Sunday, October 08, 2017

Sunday blues

I have no idea whether anyone can see this blog.  Or will.  Or whether I even want them to.  I spent last year or two thinking about the difference between public art and private art.  Puzzling and really puzzling it out.  Now I know there is no difference.  A posture perhaps that happens more with public art but for it to be truly reachable, it must be private and from that private space that is privately totally public - i.e. accessible.

It is Sunday and I am making a roast so I can't leave the house.  I opened all the doors so the house would not smell like pork butt then all the bees came in and are buzzing around the skylight.

Sundays are always aimless.  We sit staring at the walls.  I do not like it, but as I tell my daughter, liking is besides the point.

It is not that we go beyond emotion but that we actually have less emotionality.  Unrepressed.  Natural resting space has no emotions.  I know that.  I like emotions because they make me feel alive and it's a way to relate to others.  But there is relating beyond emotion and I know that.  That is where to live now.  How?  It's not catchable.  It moves very fast at times and others it is still unmoving endless.

My left ear hurts and my left head hurts and I read that they have found a new pathway in the brain.  It was covered by something very thick.  It's what ages you, they think.


6 weeks or 6 millennia

Time is an illusion.

Slowly, things turn around and bubbles of insight rise up and then I pop them and I feel lighter because these thoughts are no longer trapped.

When you bring the back of your heart forward..

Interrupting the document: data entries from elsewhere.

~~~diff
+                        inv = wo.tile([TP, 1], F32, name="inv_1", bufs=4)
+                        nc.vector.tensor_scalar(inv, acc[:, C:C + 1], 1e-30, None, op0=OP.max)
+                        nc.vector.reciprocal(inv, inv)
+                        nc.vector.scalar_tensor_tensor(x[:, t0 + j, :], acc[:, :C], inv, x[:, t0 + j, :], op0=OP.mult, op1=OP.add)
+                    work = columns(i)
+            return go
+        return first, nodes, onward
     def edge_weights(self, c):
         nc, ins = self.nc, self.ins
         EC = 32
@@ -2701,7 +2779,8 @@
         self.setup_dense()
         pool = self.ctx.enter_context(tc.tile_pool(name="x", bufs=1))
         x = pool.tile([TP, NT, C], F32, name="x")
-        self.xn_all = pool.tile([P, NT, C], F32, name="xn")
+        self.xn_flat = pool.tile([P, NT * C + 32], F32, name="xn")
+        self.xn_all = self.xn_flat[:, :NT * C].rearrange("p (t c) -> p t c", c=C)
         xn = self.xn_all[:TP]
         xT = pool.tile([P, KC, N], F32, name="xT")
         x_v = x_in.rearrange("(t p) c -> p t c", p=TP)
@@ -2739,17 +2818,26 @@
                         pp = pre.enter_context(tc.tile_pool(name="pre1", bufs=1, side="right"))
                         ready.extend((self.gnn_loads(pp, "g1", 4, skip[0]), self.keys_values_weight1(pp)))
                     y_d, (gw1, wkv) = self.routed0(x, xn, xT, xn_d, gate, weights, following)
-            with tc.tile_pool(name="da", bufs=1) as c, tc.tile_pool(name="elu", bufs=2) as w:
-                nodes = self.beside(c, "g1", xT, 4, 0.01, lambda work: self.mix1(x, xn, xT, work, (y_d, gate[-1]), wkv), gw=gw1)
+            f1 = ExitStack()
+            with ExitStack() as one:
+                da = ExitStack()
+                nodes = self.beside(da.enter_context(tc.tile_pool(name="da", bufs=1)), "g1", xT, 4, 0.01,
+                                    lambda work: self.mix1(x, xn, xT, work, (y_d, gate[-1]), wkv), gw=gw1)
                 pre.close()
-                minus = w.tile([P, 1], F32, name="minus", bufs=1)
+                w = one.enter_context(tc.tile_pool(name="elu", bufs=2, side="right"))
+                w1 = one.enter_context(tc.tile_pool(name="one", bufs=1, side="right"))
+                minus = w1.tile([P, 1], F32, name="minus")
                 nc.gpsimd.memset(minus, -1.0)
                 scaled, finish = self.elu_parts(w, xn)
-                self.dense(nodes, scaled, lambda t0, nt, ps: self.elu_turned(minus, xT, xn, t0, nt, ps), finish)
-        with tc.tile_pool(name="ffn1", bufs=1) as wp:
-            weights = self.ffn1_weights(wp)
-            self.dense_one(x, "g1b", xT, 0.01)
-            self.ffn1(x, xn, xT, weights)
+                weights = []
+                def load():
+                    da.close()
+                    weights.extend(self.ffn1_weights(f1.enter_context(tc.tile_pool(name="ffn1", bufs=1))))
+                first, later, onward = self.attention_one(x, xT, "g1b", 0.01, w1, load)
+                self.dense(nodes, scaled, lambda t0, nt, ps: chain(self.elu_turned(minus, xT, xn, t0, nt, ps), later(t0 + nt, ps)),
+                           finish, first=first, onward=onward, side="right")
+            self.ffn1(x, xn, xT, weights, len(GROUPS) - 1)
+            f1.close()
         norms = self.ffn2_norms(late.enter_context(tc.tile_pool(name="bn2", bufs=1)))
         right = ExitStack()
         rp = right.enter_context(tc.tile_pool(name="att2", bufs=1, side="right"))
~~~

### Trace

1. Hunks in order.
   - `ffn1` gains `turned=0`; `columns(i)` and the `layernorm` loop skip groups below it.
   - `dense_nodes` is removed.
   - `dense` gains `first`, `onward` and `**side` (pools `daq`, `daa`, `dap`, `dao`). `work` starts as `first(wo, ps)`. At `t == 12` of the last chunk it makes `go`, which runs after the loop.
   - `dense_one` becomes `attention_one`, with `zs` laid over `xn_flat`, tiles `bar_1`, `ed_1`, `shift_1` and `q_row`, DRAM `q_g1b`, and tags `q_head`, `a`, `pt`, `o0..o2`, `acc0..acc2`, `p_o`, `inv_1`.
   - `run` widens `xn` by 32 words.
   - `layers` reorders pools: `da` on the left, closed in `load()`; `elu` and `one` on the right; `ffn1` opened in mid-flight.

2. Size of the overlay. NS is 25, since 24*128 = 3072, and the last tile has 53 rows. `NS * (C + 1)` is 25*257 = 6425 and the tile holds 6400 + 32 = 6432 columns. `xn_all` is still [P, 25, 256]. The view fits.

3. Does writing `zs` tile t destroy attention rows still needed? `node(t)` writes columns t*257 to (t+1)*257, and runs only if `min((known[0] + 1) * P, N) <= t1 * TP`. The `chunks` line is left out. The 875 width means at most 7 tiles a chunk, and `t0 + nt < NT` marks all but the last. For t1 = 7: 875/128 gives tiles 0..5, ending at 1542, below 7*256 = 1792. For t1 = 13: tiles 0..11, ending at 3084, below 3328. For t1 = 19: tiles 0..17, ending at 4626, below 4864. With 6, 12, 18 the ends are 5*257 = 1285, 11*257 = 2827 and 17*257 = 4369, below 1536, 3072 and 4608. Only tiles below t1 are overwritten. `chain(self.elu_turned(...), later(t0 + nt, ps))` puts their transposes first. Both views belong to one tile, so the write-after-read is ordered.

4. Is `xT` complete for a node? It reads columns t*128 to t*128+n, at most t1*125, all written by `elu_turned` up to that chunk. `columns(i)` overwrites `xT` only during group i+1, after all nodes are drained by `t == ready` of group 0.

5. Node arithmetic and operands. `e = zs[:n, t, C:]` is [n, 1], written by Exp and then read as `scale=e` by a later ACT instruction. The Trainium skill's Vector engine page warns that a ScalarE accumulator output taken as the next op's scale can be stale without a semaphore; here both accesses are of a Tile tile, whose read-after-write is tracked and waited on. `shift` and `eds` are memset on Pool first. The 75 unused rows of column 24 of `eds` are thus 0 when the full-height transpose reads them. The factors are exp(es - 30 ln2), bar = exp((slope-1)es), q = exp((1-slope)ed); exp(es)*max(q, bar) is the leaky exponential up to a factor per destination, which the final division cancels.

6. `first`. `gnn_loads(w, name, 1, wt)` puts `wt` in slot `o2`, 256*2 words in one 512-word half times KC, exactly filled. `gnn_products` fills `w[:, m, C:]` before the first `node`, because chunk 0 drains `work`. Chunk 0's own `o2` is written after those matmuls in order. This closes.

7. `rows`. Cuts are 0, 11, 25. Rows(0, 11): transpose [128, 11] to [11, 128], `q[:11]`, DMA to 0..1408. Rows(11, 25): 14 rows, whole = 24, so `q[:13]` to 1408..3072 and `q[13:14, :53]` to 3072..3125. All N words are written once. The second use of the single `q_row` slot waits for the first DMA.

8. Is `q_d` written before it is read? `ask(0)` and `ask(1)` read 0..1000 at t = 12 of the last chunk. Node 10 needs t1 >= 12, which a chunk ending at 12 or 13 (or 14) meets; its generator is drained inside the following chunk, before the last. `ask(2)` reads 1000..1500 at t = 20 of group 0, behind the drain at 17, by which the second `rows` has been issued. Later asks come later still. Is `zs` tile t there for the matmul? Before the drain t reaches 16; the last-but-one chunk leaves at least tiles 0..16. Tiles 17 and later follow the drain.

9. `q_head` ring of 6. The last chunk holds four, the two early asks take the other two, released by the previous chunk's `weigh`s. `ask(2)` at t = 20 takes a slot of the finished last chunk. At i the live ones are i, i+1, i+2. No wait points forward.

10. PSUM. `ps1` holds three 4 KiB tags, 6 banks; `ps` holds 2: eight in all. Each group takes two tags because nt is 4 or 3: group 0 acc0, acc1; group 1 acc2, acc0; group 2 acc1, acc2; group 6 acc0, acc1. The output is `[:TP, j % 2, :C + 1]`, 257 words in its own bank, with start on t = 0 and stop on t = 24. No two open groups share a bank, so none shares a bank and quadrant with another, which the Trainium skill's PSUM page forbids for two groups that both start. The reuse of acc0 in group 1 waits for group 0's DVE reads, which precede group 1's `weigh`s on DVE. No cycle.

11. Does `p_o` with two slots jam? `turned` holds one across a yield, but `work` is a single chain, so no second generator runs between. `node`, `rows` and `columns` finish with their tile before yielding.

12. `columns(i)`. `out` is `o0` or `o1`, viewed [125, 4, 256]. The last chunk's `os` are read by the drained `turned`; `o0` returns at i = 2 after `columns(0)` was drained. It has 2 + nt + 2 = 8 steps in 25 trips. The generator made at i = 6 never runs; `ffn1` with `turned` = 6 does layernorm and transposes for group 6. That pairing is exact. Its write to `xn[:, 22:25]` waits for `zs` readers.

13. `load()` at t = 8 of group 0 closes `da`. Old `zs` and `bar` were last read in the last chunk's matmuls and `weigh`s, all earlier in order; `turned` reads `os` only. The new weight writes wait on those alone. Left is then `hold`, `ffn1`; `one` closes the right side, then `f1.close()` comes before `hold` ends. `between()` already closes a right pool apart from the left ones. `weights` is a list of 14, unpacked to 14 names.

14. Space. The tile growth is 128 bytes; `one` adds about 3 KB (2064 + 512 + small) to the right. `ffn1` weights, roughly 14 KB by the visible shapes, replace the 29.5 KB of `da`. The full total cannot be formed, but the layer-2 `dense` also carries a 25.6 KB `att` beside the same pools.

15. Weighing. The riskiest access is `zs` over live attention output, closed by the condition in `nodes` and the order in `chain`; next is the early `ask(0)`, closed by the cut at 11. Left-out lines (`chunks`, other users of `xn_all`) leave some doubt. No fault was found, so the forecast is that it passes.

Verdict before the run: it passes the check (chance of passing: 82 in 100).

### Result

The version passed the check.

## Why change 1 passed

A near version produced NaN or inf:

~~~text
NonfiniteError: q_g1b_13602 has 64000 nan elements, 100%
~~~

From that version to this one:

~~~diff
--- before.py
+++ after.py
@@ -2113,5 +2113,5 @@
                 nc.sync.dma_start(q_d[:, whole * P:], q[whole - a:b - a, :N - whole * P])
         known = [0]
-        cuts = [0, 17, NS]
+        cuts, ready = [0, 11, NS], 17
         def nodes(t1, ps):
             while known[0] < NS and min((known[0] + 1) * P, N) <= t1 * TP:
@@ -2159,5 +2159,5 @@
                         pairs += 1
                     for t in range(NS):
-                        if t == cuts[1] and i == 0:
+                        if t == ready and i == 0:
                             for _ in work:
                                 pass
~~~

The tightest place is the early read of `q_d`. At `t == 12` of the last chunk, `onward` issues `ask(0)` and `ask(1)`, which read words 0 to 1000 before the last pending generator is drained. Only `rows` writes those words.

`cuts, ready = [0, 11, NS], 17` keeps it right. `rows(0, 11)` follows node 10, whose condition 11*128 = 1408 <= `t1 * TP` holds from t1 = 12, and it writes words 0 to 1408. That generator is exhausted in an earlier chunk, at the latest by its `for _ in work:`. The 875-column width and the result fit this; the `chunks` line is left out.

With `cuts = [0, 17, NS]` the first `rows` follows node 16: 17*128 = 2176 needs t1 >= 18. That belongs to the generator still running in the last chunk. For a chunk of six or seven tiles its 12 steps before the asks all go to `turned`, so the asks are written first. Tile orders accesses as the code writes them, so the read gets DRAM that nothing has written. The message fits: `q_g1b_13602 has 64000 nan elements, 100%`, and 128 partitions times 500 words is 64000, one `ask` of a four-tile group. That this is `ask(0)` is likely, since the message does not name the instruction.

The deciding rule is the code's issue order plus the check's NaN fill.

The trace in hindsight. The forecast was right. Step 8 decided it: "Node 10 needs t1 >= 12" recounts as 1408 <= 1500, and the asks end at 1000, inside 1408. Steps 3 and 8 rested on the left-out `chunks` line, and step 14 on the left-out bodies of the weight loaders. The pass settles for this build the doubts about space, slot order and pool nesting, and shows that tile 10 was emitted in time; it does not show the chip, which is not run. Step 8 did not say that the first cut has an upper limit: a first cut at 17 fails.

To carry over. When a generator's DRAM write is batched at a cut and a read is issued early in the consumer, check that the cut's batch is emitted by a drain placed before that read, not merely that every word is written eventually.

When you rub disgestive oil that Arikxander sells on your stomach.

I wanted to announce - I had a poop!  I had a poop!  It was green.  There is really no one to tell.   When I did not have a poop I walked around at Whole Foods wondering who had had a poop and who had not.  Is this important or not?

Life is not what we think it is because we relive our past over and over - because it's what we know and to live without preconceptualizing seems dangerous?  Unknown?  Too much effort?  Singular.  And Whole.